As an example, consider a change in how documents are indexed, e.g., a adding new document processor. A system test would test verify this new behavior by feeding a document, and then verifying the document processor modified the document, or perhaps did something else. A staging test, on the other hand, would feed the document before the document processor was added, and querying for the document after the upgrade could give different results from what the system test would expect.
Many such changes, which require additional action post-deployment, are also guarded by validation overrides, but the staging test is then a great way of figuring out what the exact consequences of the change are, and how to deal with it.
As opposed to system tests, staging tests are not self-contained, as the state change during upgrade is precisely what is tested. Instead, execution order of any staging tests that modify state, particularly after upgrade, must be controlled. Indeed, some changes will require refeeding data, and this should then be part of the staging test code. Finally, it is also good to verify the expected state prior to upgrade.

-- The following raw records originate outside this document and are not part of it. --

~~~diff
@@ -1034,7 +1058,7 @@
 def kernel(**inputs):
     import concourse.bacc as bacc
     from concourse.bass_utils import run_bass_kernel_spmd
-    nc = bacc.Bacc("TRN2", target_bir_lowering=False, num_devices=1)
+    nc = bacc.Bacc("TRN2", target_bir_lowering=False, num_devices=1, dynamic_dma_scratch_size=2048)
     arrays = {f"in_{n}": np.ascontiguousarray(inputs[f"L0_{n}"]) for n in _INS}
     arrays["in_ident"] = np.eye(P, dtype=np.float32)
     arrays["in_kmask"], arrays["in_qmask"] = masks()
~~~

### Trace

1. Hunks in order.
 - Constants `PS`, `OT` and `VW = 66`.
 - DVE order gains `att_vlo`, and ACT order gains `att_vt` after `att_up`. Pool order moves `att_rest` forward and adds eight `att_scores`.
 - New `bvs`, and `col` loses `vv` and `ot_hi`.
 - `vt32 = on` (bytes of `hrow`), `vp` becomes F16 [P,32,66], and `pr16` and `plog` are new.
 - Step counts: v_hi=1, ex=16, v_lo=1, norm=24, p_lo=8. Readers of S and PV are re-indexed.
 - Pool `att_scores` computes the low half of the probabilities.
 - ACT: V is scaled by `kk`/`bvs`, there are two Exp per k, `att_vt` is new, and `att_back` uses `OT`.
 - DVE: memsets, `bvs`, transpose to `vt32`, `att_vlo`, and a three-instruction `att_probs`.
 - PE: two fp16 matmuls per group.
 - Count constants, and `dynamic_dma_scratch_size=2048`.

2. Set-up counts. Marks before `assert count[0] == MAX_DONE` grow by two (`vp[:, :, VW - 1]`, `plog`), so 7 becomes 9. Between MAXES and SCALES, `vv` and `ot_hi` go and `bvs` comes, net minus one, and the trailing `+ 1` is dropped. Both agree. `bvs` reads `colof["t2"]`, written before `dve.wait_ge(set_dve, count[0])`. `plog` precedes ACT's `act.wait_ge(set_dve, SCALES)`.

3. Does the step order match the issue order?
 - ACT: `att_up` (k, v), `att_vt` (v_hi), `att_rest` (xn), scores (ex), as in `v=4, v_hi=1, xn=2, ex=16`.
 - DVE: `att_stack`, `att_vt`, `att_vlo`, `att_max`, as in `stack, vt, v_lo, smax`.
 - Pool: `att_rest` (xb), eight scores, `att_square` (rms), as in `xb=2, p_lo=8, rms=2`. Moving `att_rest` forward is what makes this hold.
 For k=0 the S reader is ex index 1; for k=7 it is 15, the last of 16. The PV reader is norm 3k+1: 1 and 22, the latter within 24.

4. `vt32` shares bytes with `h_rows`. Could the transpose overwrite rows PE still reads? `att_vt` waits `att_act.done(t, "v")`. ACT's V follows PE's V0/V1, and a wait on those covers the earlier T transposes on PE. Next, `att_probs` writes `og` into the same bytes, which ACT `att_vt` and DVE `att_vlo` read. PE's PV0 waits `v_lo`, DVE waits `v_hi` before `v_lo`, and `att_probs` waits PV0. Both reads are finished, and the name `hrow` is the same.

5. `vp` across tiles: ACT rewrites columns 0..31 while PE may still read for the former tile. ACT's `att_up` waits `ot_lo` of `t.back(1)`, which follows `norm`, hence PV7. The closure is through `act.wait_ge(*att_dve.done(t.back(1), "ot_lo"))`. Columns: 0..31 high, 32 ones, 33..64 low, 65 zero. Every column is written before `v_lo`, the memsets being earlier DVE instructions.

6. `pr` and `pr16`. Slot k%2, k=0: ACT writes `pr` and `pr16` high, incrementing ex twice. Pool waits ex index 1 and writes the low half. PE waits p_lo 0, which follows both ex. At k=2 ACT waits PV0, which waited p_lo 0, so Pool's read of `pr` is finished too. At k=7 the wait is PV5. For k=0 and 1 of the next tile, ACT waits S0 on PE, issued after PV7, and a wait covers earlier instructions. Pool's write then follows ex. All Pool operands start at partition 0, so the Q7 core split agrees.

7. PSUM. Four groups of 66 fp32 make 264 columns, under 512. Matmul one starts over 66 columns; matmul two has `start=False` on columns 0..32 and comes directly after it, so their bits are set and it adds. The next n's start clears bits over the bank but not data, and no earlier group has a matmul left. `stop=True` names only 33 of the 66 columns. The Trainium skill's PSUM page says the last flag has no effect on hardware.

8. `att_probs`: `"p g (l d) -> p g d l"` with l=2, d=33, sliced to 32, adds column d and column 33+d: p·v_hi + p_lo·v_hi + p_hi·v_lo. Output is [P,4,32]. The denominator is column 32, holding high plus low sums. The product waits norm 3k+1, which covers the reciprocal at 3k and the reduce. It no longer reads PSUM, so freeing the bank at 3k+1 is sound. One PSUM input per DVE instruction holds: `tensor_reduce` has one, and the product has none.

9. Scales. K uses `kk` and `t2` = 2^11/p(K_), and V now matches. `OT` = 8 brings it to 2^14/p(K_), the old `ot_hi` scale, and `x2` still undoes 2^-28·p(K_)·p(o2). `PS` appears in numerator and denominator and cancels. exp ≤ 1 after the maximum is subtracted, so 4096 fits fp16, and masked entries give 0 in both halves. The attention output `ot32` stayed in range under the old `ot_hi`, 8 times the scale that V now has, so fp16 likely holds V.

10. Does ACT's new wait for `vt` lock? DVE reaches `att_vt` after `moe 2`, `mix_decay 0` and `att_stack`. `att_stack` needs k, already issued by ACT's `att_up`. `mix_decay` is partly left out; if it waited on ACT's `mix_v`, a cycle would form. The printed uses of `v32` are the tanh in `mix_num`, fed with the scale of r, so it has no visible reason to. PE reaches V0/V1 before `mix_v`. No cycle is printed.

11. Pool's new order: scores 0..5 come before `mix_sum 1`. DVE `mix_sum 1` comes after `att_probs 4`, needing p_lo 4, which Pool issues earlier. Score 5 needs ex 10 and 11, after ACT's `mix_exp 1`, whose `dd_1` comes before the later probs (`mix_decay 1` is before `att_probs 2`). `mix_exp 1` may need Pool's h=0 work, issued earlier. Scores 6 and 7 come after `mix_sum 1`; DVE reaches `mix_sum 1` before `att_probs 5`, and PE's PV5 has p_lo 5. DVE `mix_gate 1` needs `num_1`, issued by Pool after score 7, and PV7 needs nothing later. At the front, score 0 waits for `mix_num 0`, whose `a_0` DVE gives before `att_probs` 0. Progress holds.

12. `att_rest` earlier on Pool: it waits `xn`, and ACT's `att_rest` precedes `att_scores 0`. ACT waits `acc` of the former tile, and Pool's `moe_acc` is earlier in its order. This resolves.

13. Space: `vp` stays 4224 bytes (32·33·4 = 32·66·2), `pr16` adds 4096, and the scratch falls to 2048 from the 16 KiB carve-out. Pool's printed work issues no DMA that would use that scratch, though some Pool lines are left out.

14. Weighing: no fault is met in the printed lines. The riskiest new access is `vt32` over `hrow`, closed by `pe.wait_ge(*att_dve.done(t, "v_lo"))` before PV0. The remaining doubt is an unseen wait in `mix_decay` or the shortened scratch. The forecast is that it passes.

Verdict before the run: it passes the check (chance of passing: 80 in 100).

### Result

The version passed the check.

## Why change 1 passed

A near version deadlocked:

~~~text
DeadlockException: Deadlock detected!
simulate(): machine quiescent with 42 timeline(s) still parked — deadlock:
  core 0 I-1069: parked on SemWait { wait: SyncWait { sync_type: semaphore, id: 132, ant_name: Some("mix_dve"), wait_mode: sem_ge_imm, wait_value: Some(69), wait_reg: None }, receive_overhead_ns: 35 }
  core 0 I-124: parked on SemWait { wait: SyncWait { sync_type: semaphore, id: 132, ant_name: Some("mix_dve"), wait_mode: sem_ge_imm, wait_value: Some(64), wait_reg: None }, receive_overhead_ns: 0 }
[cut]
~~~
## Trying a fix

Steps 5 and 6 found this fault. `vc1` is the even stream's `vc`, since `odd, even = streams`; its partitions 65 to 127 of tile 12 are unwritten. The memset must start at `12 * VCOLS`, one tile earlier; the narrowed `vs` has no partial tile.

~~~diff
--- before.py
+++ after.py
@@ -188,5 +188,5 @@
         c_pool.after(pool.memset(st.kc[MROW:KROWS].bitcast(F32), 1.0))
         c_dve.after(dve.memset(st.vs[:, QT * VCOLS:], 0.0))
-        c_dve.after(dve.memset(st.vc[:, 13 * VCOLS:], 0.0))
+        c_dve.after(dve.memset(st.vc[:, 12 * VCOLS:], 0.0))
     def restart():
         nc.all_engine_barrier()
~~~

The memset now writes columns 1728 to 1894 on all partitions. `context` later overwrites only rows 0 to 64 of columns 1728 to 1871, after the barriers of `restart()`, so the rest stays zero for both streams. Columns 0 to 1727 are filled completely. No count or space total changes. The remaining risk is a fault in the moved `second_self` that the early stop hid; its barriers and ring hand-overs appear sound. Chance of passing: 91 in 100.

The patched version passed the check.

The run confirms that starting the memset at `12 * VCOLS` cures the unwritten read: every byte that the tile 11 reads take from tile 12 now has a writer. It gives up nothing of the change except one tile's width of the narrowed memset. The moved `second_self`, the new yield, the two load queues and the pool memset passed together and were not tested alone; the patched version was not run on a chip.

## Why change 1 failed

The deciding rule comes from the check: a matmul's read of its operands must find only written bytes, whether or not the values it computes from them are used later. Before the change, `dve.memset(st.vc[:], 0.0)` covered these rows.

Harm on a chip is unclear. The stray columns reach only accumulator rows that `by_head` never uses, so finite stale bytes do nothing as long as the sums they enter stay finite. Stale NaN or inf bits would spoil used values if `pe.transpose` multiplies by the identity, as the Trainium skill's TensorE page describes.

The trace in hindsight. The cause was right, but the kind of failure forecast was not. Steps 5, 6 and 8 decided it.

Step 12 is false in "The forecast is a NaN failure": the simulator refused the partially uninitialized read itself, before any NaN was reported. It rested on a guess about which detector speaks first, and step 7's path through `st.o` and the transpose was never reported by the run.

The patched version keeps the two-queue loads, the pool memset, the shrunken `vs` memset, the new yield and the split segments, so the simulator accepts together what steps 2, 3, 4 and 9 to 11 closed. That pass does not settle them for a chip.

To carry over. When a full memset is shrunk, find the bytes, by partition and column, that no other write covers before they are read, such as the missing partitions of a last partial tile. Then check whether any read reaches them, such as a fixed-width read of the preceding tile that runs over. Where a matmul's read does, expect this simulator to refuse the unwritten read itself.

The clients of a Vespa application should be compatible with both the system and staging test expectations, and this dictates the workflow when deploying a breaking change:
First, the application code and system and and staging tests are updated, so tests pass; and clients are updated to reflect the updated test code.
Next, the application is upgraded.
Finally, the staging setup code is updated to match the new application code.
Again, it is a good idea to always run staging tests before deployment of every change—be it a change in the application package, or an upgrade of the Vespa platform.
Some changes cannot be properly tested outside of a production setting; examples include user engagement, and other high level metrics. Upgrading a subset of production clusters first, allows detecting a regression here, and stopping the change from deploying to the rest of the production clusters.
These tests will be completely domain-dependent, and typically not run against the Vespa application itself. The test framework therefore has less tooling here, and really only specifies this is a separate category.
With continuous deployment, it is not practical to hold off releasing a feature until it is done, test it manually until convinced it works and then release it to production. What to do instead? The answer is feature switches: release new features to production as they are developed, but include logic which keeps them deactivated until they are ready, or until they have been verified in production with a subset of users.
Bucket tests is the practice of systematically testing new features or behavior for a controlled subset of users. This is common practice when releasing new science models, as they are difficult to verify in test, but can also be used for other features.
To test new behavior in Vespa, use a combination of search chains and rank profiles, controlled by query profiles, where one query profile corresponds to one bucket. These features support inheritance to make it easy to express variation without repetition.
Sometimes a new feature requires incompatible changes to a data field. To be able to CD such changes, it is necessary to create a new field containing the new version of the data. This costs extra resources but less than the alternative: standing up a new system copy with the new data. New fields can be added and populated while the system is live.
One way to reduce the need for incompatible changes can be decreased by making the semantics of the fields more precise. E.g., if a field is defined as the "quality" of a document, where a higher number means higher quality, a new algorithm which produces a different range and distribution will typically be an incompatible change. However, if the field is defined more precisely as the average time spent on the document once it is clicked, then a new algorithm which produces better estimates of this value will not be an incompatible change. Using precise semantics also have the advantage of making it easier to understand if the use of the data and its statistical properties are reasonable.